Task details: Transcribe the listing below in its entirety, exactly.

Given data:
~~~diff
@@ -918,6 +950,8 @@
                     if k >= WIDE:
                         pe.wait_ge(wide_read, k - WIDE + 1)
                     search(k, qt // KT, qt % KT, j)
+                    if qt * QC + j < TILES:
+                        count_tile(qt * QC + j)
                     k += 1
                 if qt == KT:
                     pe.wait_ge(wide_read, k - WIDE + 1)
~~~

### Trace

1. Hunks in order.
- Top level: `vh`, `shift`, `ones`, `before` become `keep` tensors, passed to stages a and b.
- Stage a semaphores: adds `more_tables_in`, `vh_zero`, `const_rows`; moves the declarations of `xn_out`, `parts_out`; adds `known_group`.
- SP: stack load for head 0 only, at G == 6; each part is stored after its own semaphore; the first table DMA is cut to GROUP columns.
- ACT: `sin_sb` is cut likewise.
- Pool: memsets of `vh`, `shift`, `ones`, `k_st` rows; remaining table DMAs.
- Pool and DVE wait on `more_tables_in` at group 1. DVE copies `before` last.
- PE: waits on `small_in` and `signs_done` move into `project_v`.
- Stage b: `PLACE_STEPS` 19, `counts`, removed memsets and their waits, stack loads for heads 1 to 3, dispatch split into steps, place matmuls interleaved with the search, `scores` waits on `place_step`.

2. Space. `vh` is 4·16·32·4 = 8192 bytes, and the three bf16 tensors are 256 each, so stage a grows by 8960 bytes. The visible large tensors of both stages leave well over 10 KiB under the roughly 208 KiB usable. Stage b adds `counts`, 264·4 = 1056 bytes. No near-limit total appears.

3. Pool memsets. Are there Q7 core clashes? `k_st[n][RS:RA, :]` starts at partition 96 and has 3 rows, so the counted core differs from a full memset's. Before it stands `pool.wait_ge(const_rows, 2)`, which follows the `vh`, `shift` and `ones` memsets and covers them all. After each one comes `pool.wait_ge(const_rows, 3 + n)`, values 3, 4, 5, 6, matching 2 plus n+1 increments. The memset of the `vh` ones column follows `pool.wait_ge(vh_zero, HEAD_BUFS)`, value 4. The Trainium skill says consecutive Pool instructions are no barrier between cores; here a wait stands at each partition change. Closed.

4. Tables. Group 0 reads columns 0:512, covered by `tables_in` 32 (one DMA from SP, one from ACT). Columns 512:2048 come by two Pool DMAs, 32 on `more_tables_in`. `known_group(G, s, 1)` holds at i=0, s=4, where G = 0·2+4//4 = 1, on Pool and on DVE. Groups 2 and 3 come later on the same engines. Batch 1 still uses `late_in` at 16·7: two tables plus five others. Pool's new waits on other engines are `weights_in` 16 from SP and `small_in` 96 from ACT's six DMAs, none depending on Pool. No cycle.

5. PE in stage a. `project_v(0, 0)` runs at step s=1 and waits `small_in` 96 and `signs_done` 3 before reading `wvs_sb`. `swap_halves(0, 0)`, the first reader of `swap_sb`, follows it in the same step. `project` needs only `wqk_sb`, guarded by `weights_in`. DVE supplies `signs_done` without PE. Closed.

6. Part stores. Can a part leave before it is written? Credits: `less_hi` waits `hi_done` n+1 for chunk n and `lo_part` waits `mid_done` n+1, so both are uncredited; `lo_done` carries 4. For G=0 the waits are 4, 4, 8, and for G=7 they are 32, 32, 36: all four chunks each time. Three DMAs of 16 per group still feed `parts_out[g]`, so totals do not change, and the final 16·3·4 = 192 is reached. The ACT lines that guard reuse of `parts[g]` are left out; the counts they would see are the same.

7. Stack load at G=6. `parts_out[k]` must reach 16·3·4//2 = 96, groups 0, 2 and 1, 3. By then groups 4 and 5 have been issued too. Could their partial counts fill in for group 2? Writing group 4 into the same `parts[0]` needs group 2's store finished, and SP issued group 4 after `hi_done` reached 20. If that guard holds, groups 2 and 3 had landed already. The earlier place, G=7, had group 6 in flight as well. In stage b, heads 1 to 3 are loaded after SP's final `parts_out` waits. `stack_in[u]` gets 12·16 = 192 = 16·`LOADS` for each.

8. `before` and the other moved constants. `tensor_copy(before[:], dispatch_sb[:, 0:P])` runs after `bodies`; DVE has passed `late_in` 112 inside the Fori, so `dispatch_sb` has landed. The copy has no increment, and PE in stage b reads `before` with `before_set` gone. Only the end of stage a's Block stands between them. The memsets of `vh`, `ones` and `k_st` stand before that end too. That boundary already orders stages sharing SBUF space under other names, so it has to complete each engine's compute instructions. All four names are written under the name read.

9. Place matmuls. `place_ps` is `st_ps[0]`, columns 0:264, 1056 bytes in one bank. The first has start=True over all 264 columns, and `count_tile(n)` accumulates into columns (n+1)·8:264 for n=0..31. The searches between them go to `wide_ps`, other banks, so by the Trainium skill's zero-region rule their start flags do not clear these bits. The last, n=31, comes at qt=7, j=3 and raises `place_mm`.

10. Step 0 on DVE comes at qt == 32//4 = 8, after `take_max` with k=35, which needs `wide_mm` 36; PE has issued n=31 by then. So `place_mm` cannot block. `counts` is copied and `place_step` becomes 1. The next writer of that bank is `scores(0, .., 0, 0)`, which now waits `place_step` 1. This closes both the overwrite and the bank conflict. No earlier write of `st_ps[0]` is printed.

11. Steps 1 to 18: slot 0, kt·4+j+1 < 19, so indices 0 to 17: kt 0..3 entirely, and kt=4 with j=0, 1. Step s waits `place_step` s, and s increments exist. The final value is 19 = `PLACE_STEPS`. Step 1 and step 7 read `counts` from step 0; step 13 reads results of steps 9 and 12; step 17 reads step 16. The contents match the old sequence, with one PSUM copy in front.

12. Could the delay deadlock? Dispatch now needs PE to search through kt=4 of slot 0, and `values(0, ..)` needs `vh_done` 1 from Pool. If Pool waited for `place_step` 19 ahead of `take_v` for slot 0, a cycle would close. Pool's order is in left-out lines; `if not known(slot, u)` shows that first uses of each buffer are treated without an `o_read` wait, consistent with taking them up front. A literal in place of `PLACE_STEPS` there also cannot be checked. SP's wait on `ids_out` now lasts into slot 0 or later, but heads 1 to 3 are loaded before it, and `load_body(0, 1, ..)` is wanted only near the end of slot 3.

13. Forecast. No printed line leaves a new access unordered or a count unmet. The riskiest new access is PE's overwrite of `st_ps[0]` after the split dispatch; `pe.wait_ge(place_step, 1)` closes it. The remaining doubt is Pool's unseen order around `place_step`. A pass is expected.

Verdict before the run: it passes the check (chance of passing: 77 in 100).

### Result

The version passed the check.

Expected answer:
~~~diff
@@ -918,6 +950,8 @@
                     if k >= WIDE:
                         pe.wait_ge(wide_read, k - WIDE + 1)
                     search(k, qt // KT, qt % KT, j)
+                    if qt * QC + j < TILES:
+                        count_tile(qt * QC + j)
                     k += 1
                 if qt == KT:
                     pe.wait_ge(wide_read, k - WIDE + 1)
~~~

### Trace

1. Hunks in order.
- Top level: `vh`, `shift`, `ones`, `before` become `keep` tensors, passed to stages a and b.
- Stage a semaphores: adds `more_tables_in`, `vh_zero`, `const_rows`; moves the declarations of `xn_out`, `parts_out`; adds `known_group`.
- SP: stack load for head 0 only, at G == 6; each part is stored after its own semaphore; the first table DMA is cut to GROUP columns.
- ACT: `sin_sb` is cut likewise.
- Pool: memsets of `vh`, `shift`, `ones`, `k_st` rows; remaining table DMAs.
- Pool and DVE wait on `more_tables_in` at group 1. DVE copies `before` last.
- PE: waits on `small_in` and `signs_done` move into `project_v`.
- Stage b: `PLACE_STEPS` 19, `counts`, removed memsets and their waits, stack loads for heads 1 to 3, dispatch split into steps, place matmuls interleaved with the search, `scores` waits on `place_step`.

2. Space. `vh` is 4·16·32·4 = 8192 bytes, and the three bf16 tensors are 256 each, so stage a grows by 8960 bytes. The visible large tensors of both stages leave well over 10 KiB under the roughly 208 KiB usable. Stage b adds `counts`, 264·4 = 1056 bytes. No near-limit total appears.

3. Pool memsets. Are there Q7 core clashes? `k_st[n][RS:RA, :]` starts at partition 96 and has 3 rows, so the counted core differs from a full memset's. Before it stands `pool.wait_ge(const_rows, 2)`, which follows the `vh`, `shift` and `ones` memsets and covers them all. After each one comes `pool.wait_ge(const_rows, 3 + n)`, values 3, 4, 5, 6, matching 2 plus n+1 increments. The memset of the `vh` ones column follows `pool.wait_ge(vh_zero, HEAD_BUFS)`, value 4. The Trainium skill says consecutive Pool instructions are no barrier between cores; here a wait stands at each partition change. Closed.

4. Tables. Group 0 reads columns 0:512, covered by `tables_in` 32 (one DMA from SP, one from ACT). Columns 512:2048 come by two Pool DMAs, 32 on `more_tables_in`. `known_group(G, s, 1)` holds at i=0, s=4, where G = 0·2+4//4 = 1, on Pool and on DVE. Groups 2 and 3 come later on the same engines. Batch 1 still uses `late_in` at 16·7: two tables plus five others. Pool's new waits on other engines are `weights_in` 16 from SP and `small_in` 96 from ACT's six DMAs, none depending on Pool. No cycle.

5. PE in stage a. `project_v(0, 0)` runs at step s=1 and waits `small_in` 96 and `signs_done` 3 before reading `wvs_sb`. `swap_halves(0, 0)`, the first reader of `swap_sb`, follows it in the same step. `project` needs only `wqk_sb`, guarded by `weights_in`. DVE supplies `signs_done` without PE. Closed.

6. Part stores. Can a part leave before it is written? Credits: `less_hi` waits `hi_done` n+1 for chunk n and `lo_part` waits `mid_done` n+1, so both are uncredited; `lo_done` carries 4. For G=0 the waits are 4, 4, 8, and for G=7 they are 32, 32, 36: all four chunks each time. Three DMAs of 16 per group still feed `parts_out[g]`, so totals do not change, and the final 16·3·4 = 192 is reached. The ACT lines that guard reuse of `parts[g]` are left out; the counts they would see are the same.

7. Stack load at G=6. `parts_out[k]` must reach 16·3·4//2 = 96, groups 0, 2 and 1, 3. By then groups 4 and 5 have been issued too. Could their partial counts fill in for group 2? Writing group 4 into the same `parts[0]` needs group 2's store finished, and SP issued group 4 after `hi_done` reached 20. If that guard holds, groups 2 and 3 had landed already. The earlier place, G=7, had group 6 in flight as well. In stage b, heads 1 to 3 are loaded after SP's final `parts_out` waits. `stack_in[u]` gets 12·16 = 192 = 16·`LOADS` for each.

8. `before` and the other moved constants. `tensor_copy(before[:], dispatch_sb[:, 0:P])` runs after `bodies`; DVE has passed `late_in` 112 inside the Fori, so `dispatch_sb` has landed. The copy has no increment, and PE in stage b reads `before` with `before_set` gone. Only the end of stage a's Block stands between them. The memsets of `vh`, `ones` and `k_st` stand before that end too. That boundary already orders stages sharing SBUF space under other names, so it has to complete each engine's compute instructions. All four names are written under the name read.

9. Place matmuls. `place_ps` is `st_ps[0]`, columns 0:264, 1056 bytes in one bank. The first has start=True over all 264 columns, and `count_tile(n)` accumulates into columns (n+1)·8:264 for n=0..31. The searches between them go to `wide_ps`, other banks, so by the Trainium skill's zero-region rule their start flags do not clear these bits. The last, n=31, comes at qt=7, j=3 and raises `place_mm`.

10. Step 0 on DVE comes at qt == 32//4 = 8, after `take_max` with k=35, which needs `wide_mm` 36; PE has issued n=31 by then. So `place_mm` cannot block. `counts` is copied and `place_step` becomes 1. The next writer of that bank is `scores(0, .., 0, 0)`, which now waits `place_step` 1. This closes both the overwrite and the bank conflict. No earlier write of `st_ps[0]` is printed.

11. Steps 1 to 18: slot 0, kt·4+j+1 < 19, so indices 0 to 17: kt 0..3 entirely, and kt=4 with j=0, 1. Step s waits `place_step` s, and s increments exist. The final value is 19 = `PLACE_STEPS`. Step 1 and step 7 read `counts` from step 0; step 13 reads results of steps 9 and 12; step 17 reads step 16. The contents match the old sequence, with one PSUM copy in front.

12. Could the delay deadlock? Dispatch now needs PE to search through kt=4 of slot 0, and `values(0, ..)` needs `vh_done` 1 from Pool. If Pool waited for `place_step` 19 ahead of `take_v` for slot 0, a cycle would close. Pool's order is in left-out lines; `if not known(slot, u)` shows that first uses of each buffer are treated without an `o_read` wait, consistent with taking them up front. A literal in place of `PLACE_STEPS` there also cannot be checked. SP's wait on `ids_out` now lasts into slot 0 or later, but heads 1 to 3 are loaded before it, and `load_body(0, 1, ..)` is wanted only near the end of slot 3.

13. Forecast. No printed line leaves a new access unordered or a count unmet. The riskiest new access is PE's overwrite of `st_ps[0]` after the split dispatch; `pe.wait_ge(place_step, 1)` closes it. The remaining doubt is Pool's unseen order around `place_step`. A pass is expected.

Verdict before the run: it passes the check (chance of passing: 77 in 100).

### Result

The version passed the check.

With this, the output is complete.